WHAT TO DO:
For the data below, restate word for word only the lines from the line containing "- The floor" through the line containing "ran at 1.2 GHz.", both ends included.

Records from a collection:
******************************
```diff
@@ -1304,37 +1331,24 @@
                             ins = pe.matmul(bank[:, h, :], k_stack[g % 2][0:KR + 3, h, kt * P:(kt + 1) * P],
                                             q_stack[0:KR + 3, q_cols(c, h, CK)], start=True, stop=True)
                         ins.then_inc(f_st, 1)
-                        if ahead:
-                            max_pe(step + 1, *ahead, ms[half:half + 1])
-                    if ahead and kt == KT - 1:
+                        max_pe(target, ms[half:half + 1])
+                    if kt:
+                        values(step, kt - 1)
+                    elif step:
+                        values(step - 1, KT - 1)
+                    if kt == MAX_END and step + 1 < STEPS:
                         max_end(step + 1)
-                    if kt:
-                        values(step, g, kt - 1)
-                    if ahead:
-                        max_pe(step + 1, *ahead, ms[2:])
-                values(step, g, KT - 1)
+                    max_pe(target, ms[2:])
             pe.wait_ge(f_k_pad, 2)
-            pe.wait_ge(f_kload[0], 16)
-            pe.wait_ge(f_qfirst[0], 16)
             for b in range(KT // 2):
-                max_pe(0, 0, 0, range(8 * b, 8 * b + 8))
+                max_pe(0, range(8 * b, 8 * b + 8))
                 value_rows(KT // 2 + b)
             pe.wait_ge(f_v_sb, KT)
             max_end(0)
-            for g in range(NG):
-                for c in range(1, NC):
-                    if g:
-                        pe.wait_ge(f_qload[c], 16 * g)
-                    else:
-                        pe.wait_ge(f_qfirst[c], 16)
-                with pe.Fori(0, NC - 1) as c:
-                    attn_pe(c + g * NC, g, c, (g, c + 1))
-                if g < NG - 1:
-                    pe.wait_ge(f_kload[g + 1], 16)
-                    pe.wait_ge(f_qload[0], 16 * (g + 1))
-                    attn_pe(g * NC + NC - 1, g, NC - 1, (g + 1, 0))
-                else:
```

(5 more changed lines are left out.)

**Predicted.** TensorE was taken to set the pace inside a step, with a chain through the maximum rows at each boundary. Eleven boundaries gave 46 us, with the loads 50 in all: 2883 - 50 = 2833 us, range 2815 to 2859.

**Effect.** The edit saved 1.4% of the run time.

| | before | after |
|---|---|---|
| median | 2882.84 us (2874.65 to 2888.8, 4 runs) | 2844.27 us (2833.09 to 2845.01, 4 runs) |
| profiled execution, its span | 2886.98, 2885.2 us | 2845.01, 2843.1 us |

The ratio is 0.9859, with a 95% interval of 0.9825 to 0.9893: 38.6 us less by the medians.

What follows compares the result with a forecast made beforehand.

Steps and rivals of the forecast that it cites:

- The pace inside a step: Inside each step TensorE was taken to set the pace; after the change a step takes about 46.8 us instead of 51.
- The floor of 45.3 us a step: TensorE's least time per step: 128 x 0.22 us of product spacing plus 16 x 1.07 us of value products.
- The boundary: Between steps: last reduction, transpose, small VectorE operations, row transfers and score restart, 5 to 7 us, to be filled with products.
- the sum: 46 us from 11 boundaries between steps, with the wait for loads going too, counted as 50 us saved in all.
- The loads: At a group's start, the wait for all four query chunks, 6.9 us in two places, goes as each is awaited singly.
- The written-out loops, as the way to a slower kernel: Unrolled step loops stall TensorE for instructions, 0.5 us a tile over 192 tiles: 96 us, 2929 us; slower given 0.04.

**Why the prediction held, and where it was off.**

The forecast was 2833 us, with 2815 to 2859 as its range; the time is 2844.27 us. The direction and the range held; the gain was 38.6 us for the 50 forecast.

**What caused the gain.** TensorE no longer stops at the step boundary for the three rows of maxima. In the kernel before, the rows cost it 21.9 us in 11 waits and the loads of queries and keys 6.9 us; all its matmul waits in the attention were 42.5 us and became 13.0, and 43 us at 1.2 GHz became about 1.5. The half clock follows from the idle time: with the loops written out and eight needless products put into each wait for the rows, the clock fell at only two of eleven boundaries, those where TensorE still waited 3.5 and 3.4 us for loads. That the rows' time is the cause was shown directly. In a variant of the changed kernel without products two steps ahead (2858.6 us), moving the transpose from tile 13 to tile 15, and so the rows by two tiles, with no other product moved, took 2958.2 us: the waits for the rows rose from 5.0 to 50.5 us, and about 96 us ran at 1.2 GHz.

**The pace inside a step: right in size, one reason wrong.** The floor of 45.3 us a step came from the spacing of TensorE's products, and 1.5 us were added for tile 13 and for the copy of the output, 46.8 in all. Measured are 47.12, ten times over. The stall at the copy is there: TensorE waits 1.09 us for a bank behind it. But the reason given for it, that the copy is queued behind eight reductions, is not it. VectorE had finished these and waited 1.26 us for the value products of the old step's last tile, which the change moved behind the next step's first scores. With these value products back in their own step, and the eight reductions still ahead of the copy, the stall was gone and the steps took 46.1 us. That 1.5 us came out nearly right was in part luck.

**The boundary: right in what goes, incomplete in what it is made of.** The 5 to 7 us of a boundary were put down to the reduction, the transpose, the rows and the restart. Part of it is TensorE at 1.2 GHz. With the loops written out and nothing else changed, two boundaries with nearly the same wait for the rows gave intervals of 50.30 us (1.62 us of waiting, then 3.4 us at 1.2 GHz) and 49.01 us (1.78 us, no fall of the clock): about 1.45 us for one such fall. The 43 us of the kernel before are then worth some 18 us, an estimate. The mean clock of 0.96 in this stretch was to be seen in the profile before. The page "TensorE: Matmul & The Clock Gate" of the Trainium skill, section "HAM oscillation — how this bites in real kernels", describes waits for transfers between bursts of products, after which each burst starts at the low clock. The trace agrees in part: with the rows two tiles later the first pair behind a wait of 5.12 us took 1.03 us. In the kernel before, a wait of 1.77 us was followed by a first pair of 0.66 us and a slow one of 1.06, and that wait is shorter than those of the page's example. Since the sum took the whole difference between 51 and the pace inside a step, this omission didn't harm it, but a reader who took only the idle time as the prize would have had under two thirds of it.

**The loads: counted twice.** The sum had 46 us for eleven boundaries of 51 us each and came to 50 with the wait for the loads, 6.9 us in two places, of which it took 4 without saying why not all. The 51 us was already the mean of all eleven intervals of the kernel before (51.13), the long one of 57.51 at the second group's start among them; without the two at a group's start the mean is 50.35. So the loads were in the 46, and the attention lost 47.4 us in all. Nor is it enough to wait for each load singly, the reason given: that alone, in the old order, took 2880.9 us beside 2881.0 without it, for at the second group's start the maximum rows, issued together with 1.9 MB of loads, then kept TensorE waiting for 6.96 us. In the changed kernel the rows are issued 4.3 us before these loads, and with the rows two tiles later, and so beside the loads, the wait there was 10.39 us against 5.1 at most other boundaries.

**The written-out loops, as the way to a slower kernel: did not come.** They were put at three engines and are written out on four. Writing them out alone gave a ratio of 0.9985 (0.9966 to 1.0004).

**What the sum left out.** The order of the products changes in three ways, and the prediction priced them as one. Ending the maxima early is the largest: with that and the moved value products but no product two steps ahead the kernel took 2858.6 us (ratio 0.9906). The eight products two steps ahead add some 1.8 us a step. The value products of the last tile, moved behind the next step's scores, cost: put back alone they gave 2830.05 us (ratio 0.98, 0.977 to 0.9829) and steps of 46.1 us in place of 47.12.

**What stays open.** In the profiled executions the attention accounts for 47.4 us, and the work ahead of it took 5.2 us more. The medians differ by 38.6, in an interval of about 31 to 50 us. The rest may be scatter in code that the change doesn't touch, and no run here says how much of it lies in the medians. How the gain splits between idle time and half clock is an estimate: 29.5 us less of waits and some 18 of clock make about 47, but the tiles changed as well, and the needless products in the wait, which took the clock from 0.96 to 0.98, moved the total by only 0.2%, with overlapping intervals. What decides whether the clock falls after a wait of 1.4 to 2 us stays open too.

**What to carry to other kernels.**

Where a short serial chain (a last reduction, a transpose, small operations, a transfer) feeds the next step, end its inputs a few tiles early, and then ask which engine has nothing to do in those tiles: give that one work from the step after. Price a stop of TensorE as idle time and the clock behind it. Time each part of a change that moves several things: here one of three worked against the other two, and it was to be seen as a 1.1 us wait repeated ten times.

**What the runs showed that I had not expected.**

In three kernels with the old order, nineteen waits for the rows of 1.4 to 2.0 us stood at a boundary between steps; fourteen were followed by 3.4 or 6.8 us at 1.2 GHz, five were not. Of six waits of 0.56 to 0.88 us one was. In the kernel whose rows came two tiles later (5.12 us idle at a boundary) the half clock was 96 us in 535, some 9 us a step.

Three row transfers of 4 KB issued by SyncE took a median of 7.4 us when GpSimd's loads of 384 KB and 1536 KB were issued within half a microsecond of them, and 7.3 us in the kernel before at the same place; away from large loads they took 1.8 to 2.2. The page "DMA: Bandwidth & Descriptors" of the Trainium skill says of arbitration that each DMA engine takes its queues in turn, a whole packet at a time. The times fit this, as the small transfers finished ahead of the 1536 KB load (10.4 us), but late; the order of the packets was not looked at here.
******************************
EXERCISE ANSWER:
- The floor of 45.3 us a step: TensorE's least time per step: 128 x 0.22 us of product spacing plus 16 x 1.07 us of value products.
- The boundary: Between steps: last reduction, transpose, small VectorE operations, row transfers and score restart, 5 to 7 us, to be filled with products.
- the sum: 46 us from 11 boundaries between steps, with the wait for loads going too, counted as 50 us saved in all.
- The loads: At a group's start, the wait for all four query chunks, 6.9 us in two places, goes as each is awaited singly.
- The written-out loops, as the way to a slower kernel: Unrolled step loops stall TensorE for instructions, 0.5 us a tile over 192 tiles: 96 us, 2929 us; slower given 0.04.

**Why the prediction held, and where it was off.**

The forecast was 2833 us, with 2815 to 2859 as its range; the time is 2844.27 us. The direction and the range held; the gain was 38.6 us for the 50 forecast.

**What caused the gain.** TensorE no longer stops at the step boundary for the three rows of maxima. In the kernel before, the rows cost it 21.9 us in 11 waits and the loads of queries and keys 6.9 us; all its matmul waits in the attention were 42.5 us and became 13.0, and 43 us at 1.2 GHz became about 1.5. The half clock follows from the idle time: with the loops written out and eight needless products put into each wait for the rows, the clock fell at only two of eleven boundaries, those where TensorE still waited 3.5 and 3.4 us for loads. That the rows' time is the cause was shown directly. In a variant of the changed kernel without products two steps ahead (2858.6 us), moving the transpose from tile 13 to tile 15, and so the rows by two tiles, with no other product moved, took 2958.2 us: the waits for the rows rose from 5.0 to 50.5 us, and about 96 us ran at 1.2 GHz.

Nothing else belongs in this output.